先回りした心配は優しさではない
ここ数年ずっと語られている『女性活躍』という言葉。
どうすれば女性がもっと働きやすく、仕事と家庭の二項対立にならず納得いくキャリアを形成していけるのかという問題は、当事者としても関心の強いテーマでもあります。
そんな中、今週からNewsPicksで『クリエイティブ・ウーマン』という新特集が始まりました。
中でも昨日公開されたユナイテッドアローズの執行役員である山崎さんの言葉には、まさに!と膝をうつ思いでした。
女性が管理職をやりたくないと思っているなんて、都市伝説です。
(中略)
「あなたは有能だからできます。だからやってください。何かあったら私が助けますから、よろしくお願いしますね」と言えば、必ずリーダー役を引き受けてくれます。
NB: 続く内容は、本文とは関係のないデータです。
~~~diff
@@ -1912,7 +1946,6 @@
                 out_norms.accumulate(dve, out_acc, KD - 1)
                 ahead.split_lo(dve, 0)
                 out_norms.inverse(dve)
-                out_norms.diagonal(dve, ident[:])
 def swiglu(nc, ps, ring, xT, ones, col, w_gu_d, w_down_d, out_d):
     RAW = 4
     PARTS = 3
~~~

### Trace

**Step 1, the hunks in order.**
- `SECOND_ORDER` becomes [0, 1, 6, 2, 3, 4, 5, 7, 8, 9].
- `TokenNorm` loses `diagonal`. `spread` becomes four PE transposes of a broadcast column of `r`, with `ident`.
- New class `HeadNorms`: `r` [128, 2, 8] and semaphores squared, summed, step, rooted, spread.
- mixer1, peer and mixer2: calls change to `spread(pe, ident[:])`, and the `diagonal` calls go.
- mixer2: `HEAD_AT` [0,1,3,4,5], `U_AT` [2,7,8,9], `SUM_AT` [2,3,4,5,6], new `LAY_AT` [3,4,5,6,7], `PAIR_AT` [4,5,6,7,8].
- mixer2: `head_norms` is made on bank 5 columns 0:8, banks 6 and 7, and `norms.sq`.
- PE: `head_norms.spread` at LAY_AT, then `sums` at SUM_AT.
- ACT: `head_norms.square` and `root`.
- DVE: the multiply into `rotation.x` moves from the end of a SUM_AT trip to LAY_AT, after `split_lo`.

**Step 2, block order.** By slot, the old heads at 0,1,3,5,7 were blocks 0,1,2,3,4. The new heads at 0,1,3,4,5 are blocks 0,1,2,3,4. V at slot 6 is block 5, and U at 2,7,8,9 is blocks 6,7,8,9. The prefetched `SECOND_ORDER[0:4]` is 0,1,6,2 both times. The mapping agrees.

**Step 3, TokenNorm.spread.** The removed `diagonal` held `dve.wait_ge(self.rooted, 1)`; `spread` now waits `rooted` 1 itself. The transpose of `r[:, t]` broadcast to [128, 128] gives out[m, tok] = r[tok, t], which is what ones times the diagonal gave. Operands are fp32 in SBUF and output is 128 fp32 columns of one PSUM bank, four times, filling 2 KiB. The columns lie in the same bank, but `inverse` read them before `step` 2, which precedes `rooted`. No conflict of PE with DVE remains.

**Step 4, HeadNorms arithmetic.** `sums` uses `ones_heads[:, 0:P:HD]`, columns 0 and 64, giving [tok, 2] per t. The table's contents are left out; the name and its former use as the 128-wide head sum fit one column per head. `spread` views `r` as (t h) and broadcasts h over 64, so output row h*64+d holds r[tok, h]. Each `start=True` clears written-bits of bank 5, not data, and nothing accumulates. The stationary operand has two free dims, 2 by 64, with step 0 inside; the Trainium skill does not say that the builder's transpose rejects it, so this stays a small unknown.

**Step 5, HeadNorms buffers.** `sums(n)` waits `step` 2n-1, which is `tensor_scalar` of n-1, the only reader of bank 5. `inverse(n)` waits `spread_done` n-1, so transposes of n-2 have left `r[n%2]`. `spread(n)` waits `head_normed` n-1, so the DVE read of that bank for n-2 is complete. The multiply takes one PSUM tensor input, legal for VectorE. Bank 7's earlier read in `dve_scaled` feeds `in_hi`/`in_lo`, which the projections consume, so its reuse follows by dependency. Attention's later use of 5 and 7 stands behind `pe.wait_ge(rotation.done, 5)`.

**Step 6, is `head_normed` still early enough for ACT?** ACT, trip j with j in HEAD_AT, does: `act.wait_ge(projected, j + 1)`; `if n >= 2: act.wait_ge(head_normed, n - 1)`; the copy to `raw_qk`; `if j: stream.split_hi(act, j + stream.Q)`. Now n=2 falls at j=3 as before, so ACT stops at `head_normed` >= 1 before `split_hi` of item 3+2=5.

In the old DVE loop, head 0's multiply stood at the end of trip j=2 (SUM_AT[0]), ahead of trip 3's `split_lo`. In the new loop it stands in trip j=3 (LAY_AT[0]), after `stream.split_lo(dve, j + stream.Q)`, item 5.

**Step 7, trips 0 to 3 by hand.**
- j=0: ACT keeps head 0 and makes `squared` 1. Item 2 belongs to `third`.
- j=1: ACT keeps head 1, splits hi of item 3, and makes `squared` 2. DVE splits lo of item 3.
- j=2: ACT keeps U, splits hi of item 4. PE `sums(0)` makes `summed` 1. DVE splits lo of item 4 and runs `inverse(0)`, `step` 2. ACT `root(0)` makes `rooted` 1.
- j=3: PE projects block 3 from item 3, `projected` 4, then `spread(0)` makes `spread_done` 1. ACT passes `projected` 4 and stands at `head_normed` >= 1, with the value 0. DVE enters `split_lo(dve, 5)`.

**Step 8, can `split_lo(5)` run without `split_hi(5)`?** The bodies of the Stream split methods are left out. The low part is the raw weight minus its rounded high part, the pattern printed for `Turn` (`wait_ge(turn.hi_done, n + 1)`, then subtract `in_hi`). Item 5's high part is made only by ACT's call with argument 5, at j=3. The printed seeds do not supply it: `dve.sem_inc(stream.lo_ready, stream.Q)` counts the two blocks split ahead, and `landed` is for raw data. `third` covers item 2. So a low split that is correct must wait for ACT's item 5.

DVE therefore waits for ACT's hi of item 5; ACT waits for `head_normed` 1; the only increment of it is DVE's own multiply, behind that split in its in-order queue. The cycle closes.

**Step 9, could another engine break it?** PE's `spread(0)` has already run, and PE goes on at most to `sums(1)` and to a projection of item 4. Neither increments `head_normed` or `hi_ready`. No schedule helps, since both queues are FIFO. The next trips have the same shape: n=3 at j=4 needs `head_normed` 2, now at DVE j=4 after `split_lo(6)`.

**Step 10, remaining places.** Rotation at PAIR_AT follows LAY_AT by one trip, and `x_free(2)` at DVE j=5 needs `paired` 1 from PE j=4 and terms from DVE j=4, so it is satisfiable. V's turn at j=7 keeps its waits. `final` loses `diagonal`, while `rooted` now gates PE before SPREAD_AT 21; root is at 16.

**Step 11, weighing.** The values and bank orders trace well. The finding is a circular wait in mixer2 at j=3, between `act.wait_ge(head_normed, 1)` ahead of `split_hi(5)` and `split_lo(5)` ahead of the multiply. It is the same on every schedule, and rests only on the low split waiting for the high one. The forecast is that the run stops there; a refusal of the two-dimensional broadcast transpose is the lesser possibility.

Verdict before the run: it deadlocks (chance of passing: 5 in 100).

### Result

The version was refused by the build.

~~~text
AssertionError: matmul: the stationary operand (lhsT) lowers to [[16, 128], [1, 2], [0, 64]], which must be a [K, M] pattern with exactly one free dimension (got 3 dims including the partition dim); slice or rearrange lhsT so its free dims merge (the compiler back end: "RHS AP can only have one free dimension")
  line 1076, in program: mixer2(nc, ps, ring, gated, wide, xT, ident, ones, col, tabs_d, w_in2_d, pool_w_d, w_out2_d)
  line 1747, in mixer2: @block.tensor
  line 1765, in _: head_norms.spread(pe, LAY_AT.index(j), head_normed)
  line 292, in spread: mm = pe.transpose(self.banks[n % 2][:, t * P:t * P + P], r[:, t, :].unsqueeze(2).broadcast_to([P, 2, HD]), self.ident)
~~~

実は女性の昇進やキャリアアップを阻んでいるのは、働き方や個人の意思だけではなく『女性だから』と先回りして心配してあげてしまう優しさにあるのではないかというのが、ちょうど最近考えていたことだったからです。
というのも、6/6(水)に放送されたWEEKLY OCHIAIを現地で観覧していたら、急に箕輪さんから指名を受けて『女性がおじさん社会を生き抜くには?』という質問へのコメントを求められました。
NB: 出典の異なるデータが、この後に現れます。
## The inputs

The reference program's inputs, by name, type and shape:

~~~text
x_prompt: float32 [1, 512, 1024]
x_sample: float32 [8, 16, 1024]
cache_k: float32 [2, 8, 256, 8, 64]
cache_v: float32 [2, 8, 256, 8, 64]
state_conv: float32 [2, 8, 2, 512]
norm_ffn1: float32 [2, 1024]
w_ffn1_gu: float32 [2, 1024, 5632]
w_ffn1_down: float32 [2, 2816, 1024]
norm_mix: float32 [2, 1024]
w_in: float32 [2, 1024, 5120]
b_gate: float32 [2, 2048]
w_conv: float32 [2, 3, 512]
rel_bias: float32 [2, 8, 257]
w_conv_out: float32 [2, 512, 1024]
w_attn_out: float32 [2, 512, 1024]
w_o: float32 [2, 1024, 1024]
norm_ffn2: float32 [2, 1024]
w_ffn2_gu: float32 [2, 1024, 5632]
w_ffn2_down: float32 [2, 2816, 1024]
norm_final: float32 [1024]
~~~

▼40分くらいから突然指名を受けてあたふたする私がでてきます(ちなみに仕事終わりで眉毛がなくなっている)
あまりに突然すぎて何も考えていなかったのですが、このときパッと出てきたのが『自分の力ではなく環境のおかげだよな』ということ。
放送の中では、『佐々木さんのフラットさがいかにありがたいか』という話をしました。(決して上司を持ち上げているわけではありませんw)
女性というのは、ただでさえ自分の中で勝手にキャップをつくってしまう人が多いものです。
それは一歩下がる謙遜が女性らしいという日本的な教育もありますし、いつか結婚して子供を産むことを考えたら今のうちからある程度仕事をセーブしなきゃとか、完璧主義ゆえに自己評価が低くなりがちとか、いろんな要因が絡んでいます。
ただでさえ男性よりも『チャレンジしたい』と表明することにパワーが必要なのに、まわりから『女性だから無理しないで』『本当にできる?』と言われたら、出世することを望まれていないのだと思い込んでしまうし、たしかに今の環境でも十分だと自分を納得させてしまいます。
もちろん男性と女性では体の作りも体力も違いますし、例えば重いものを持つとか、夜道の危険性を考えたら夜遅くまでかかる仕事には極力アサインしない配慮は必要なときもあります。
でもそれは本人が判断すればいいことであって、はじめから『女性だから』という理由で先回りしてバリアを張ってあげる必要はありません。
よかれと思ってかけた優しさが、結果的に本人の成長を阻むのは子育てとまったく同じことだと思います。
私たちは子供ではないし、自分にとってどこが無理なラインで、何ならできるかは自分の頭で判断できます。
性別だけではなく、年齢や国籍を含め、勝手に忖度して配慮するのではなく、提案は平等に行われることが本当のダイバーシティだと思うのです。
そしてフラットに提案しあえる環境を作るためには、私たちひとりひとりが無理なことははっきり無理ということで『とりあえず提案してみればいい』という環境を作っていことも大切なこと。
言葉にせずとも伝わる気遣いは日本らしい美徳ではありますが、疲弊せず自分らしい働き方を実現するには、全員が勝手な忖度をせず言葉にして伝え合うことが第一歩なのではないでしょうか。
そしてこれは性別だけではなく、年齢でも同じこと。
前に「『かわいがる』よりも尊敬を。」という記事を書いた通り、年下だから、若者だからという理由で悪意なく相手の挑戦する心を挫いてしまわないようにすることは、私自身気をつけていることのひとつでもあります。
なぜなら、私もずっと『女の子だから』『まだ若いから』と優しいバリアをたくさん経験してきたから。
かわいがることで自分の下に従えるよりも、尊敬を込めた期待と応援によってたくさんの才能が花開いていく方を私は目指したいと思っています。
先回りした優しさで人の挑戦の芽を奪ってしまわないように、改めて自分も言動に気をつけなればと感じたクリエイティブ・ウーマン特集でした。